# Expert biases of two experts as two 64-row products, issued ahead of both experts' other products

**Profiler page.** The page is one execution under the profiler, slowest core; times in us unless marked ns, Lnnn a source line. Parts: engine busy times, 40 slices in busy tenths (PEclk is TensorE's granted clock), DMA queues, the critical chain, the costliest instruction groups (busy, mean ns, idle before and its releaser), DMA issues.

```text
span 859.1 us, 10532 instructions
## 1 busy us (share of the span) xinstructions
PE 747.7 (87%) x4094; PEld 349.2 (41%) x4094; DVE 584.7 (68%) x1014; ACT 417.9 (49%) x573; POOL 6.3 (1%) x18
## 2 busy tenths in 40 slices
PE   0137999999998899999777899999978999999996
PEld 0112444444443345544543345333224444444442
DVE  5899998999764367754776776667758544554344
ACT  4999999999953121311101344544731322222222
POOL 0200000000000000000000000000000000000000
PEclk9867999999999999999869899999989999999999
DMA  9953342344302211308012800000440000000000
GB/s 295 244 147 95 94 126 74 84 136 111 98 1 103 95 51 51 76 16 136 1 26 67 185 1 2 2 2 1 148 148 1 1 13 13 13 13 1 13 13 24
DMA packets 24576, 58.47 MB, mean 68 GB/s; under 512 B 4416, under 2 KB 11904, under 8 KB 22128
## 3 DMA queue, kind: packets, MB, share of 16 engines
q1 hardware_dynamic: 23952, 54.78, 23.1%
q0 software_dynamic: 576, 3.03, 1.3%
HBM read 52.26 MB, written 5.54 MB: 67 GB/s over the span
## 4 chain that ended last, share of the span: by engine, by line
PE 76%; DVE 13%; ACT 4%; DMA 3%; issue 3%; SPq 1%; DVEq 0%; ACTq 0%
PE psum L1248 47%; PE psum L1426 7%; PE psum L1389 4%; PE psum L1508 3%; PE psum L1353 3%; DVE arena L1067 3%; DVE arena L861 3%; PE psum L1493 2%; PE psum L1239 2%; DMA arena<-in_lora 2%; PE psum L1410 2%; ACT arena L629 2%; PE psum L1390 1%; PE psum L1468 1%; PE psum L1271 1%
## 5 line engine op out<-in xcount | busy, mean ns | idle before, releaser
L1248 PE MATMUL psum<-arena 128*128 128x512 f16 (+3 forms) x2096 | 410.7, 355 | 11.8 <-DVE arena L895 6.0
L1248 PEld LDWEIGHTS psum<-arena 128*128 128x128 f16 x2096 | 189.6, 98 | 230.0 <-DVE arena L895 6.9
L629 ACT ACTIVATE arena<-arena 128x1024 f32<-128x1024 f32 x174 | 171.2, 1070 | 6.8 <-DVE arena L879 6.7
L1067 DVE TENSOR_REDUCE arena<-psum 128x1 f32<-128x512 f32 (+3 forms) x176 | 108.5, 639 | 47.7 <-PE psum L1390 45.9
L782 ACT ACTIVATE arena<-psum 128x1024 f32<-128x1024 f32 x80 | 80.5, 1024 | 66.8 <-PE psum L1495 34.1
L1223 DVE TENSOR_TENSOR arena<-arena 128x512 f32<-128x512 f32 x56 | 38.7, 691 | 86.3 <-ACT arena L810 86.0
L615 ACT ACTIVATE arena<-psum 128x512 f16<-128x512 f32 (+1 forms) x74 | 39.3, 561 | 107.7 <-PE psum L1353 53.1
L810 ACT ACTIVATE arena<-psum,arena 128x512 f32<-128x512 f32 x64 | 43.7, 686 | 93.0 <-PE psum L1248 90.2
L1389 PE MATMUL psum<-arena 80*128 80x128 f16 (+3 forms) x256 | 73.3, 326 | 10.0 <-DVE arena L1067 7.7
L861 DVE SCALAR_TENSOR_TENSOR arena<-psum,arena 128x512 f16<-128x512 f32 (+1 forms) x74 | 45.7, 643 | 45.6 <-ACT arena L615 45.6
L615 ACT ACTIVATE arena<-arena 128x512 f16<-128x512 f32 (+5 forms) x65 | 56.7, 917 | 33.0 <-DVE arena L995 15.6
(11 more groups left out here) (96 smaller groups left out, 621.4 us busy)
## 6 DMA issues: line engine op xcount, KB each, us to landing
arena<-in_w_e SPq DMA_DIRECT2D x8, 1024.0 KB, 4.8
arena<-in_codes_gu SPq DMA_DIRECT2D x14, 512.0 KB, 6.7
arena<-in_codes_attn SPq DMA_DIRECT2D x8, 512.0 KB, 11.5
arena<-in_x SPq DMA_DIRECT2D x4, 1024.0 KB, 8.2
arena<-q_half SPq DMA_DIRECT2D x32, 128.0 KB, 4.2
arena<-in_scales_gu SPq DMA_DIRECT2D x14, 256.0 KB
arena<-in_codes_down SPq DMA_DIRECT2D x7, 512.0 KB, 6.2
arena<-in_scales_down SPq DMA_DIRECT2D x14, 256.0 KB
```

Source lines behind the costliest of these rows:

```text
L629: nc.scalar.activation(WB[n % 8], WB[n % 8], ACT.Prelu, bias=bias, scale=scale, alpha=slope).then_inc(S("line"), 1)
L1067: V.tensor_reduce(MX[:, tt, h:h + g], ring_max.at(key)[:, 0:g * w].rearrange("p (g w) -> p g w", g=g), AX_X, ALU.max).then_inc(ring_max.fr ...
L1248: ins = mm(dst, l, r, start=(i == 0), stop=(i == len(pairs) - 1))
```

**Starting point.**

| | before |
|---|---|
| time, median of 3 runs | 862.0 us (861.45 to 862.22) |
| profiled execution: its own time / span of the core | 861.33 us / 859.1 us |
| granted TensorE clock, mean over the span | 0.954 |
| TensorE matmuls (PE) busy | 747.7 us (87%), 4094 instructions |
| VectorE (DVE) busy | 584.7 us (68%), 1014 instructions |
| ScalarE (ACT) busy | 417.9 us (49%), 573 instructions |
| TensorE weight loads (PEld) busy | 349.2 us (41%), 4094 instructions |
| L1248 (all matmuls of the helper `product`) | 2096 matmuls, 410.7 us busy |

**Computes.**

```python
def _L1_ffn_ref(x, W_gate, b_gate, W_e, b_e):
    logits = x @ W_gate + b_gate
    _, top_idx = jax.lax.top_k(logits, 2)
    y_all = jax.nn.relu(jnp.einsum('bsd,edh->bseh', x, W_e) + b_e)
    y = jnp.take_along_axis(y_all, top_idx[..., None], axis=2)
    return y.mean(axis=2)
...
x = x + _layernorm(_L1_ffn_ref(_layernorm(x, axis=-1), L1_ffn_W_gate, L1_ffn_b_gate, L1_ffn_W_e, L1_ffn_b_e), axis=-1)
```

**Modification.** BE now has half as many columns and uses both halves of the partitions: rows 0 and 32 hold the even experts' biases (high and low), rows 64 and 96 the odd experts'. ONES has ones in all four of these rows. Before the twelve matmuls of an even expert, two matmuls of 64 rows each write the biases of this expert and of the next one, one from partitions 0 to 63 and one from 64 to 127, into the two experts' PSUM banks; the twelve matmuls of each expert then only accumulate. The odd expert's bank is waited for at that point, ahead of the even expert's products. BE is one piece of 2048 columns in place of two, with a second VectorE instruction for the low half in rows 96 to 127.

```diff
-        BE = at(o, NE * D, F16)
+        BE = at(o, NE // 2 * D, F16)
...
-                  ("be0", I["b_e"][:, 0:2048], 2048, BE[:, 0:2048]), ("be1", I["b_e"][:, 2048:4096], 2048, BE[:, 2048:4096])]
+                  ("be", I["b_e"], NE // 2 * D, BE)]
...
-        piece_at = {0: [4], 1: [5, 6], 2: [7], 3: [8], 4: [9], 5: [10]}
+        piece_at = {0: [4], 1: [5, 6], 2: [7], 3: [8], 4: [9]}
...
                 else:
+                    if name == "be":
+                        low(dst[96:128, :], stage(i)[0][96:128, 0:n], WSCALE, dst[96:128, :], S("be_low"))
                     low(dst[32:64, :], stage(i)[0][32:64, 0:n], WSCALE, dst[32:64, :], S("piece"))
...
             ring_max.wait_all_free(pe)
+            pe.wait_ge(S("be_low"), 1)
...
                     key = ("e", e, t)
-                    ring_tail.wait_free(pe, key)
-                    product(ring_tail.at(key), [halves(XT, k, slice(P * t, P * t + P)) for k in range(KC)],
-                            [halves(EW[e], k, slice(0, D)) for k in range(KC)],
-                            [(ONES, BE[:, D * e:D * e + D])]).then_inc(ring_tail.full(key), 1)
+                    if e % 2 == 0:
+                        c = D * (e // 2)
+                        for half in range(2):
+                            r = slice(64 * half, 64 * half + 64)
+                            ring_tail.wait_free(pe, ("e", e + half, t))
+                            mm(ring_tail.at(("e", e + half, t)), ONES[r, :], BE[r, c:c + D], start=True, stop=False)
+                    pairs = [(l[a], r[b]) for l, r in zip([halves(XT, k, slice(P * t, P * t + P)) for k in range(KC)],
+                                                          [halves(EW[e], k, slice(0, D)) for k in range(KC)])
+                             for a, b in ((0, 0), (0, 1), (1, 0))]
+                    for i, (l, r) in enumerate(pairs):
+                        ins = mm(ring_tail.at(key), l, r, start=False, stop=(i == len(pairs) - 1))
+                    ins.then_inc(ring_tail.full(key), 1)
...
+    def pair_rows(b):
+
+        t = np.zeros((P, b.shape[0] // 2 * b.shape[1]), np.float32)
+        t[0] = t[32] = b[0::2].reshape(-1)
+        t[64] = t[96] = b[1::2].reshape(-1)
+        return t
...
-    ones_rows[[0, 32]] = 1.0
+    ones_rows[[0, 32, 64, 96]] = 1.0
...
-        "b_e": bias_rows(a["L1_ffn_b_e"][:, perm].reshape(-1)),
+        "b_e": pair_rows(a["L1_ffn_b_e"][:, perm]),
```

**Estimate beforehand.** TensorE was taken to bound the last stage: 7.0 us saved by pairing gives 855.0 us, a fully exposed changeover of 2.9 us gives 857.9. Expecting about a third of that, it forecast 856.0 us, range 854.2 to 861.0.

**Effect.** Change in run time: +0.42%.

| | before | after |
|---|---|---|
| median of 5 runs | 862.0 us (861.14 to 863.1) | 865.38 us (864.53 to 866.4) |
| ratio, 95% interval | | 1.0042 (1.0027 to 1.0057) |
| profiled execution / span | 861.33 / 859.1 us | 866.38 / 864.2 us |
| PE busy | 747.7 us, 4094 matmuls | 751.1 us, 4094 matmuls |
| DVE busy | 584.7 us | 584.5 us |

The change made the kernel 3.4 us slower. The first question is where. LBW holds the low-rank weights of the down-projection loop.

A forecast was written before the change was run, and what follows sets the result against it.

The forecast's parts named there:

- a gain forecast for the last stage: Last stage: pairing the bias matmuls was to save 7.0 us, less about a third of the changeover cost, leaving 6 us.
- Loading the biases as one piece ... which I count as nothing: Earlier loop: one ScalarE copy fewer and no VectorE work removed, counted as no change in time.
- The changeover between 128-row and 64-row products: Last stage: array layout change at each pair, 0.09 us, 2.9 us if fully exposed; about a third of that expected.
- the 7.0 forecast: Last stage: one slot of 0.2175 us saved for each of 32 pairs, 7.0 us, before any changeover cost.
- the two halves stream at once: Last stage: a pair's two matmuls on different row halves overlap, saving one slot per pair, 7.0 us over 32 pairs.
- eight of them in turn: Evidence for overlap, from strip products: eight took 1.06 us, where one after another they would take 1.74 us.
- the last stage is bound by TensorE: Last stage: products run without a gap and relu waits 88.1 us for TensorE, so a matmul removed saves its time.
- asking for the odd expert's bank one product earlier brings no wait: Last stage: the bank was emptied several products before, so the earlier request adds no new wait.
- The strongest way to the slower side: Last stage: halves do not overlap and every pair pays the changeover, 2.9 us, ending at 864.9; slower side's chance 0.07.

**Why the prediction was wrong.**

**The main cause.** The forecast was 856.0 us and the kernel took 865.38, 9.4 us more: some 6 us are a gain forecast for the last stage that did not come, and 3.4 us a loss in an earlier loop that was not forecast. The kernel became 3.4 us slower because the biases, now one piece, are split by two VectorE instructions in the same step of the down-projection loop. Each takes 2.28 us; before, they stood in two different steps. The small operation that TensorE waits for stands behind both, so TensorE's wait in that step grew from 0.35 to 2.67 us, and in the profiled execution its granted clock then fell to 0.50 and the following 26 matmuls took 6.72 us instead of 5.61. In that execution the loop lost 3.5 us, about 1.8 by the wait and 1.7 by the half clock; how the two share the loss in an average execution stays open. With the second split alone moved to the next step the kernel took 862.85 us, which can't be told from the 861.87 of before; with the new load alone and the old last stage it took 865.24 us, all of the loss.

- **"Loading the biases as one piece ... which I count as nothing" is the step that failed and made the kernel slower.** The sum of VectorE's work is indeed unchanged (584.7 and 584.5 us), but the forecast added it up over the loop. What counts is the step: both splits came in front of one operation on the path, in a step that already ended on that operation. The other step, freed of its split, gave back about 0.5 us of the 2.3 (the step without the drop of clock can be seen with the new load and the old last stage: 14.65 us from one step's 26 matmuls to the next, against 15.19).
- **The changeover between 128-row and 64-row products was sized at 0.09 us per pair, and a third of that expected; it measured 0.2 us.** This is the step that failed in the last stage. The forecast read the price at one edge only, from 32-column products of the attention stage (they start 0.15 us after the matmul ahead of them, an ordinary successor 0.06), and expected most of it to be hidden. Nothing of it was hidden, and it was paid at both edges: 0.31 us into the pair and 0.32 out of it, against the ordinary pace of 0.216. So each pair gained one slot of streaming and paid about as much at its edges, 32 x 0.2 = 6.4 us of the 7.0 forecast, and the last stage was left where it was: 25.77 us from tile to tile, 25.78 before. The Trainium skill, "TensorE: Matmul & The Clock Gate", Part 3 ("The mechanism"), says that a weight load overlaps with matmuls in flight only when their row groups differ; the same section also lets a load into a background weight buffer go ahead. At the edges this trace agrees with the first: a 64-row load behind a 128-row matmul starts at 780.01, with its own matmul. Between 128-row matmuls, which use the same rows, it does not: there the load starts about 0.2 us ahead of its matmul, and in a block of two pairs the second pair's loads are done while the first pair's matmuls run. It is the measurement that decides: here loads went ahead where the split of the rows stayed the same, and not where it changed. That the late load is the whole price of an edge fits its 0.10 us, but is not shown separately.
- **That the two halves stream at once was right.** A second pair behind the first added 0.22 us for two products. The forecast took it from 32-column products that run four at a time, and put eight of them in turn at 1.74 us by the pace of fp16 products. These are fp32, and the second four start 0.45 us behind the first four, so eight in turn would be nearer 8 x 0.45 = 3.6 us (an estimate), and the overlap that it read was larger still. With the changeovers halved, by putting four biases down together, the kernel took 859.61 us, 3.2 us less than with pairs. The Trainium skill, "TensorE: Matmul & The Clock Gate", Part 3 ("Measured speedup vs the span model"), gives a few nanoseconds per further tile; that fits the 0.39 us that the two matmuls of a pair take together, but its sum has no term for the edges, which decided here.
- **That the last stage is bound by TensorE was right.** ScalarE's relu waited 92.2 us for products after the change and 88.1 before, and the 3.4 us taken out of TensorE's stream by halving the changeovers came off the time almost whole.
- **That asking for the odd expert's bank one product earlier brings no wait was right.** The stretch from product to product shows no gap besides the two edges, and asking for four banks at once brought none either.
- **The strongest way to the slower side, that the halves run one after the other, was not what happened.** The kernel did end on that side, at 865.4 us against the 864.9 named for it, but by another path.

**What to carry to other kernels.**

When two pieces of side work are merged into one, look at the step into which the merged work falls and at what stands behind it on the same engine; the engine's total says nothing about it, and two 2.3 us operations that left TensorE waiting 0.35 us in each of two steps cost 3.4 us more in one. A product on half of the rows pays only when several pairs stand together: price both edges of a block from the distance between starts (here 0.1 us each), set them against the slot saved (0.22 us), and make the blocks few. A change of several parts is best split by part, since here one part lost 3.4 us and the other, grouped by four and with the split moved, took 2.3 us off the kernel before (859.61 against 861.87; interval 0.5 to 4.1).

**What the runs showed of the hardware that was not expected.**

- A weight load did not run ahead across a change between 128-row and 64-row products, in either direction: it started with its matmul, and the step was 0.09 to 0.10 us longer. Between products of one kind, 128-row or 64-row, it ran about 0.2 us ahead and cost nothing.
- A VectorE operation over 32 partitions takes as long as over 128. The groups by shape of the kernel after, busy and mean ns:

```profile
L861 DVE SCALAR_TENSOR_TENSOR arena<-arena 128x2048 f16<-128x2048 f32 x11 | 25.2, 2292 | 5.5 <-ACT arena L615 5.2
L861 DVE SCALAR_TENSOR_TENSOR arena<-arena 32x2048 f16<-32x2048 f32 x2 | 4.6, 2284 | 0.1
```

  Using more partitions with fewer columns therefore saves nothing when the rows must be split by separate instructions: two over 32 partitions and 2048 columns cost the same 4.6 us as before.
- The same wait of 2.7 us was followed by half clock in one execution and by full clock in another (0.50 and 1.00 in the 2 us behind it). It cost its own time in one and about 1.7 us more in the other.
··········
*Exercise prompt*. A verbatim transcription is needed of the lines above, starting at the line with "- **That asking" and ending at the line with "to other kernels.**", both included, and of nothing else.

*Final answer*.
- **That asking for the odd expert's bank one product earlier brings no wait was right.** The stretch from product to product shows no gap besides the two edges, and asking for four banks at once brought none either.
- **The strongest way to the slower side, that the halves run one after the other, was not what happened.** The kernel did end on that side, at 865.4 us against the 864.9 named for it, but by another path.

**What to carry to other kernels.**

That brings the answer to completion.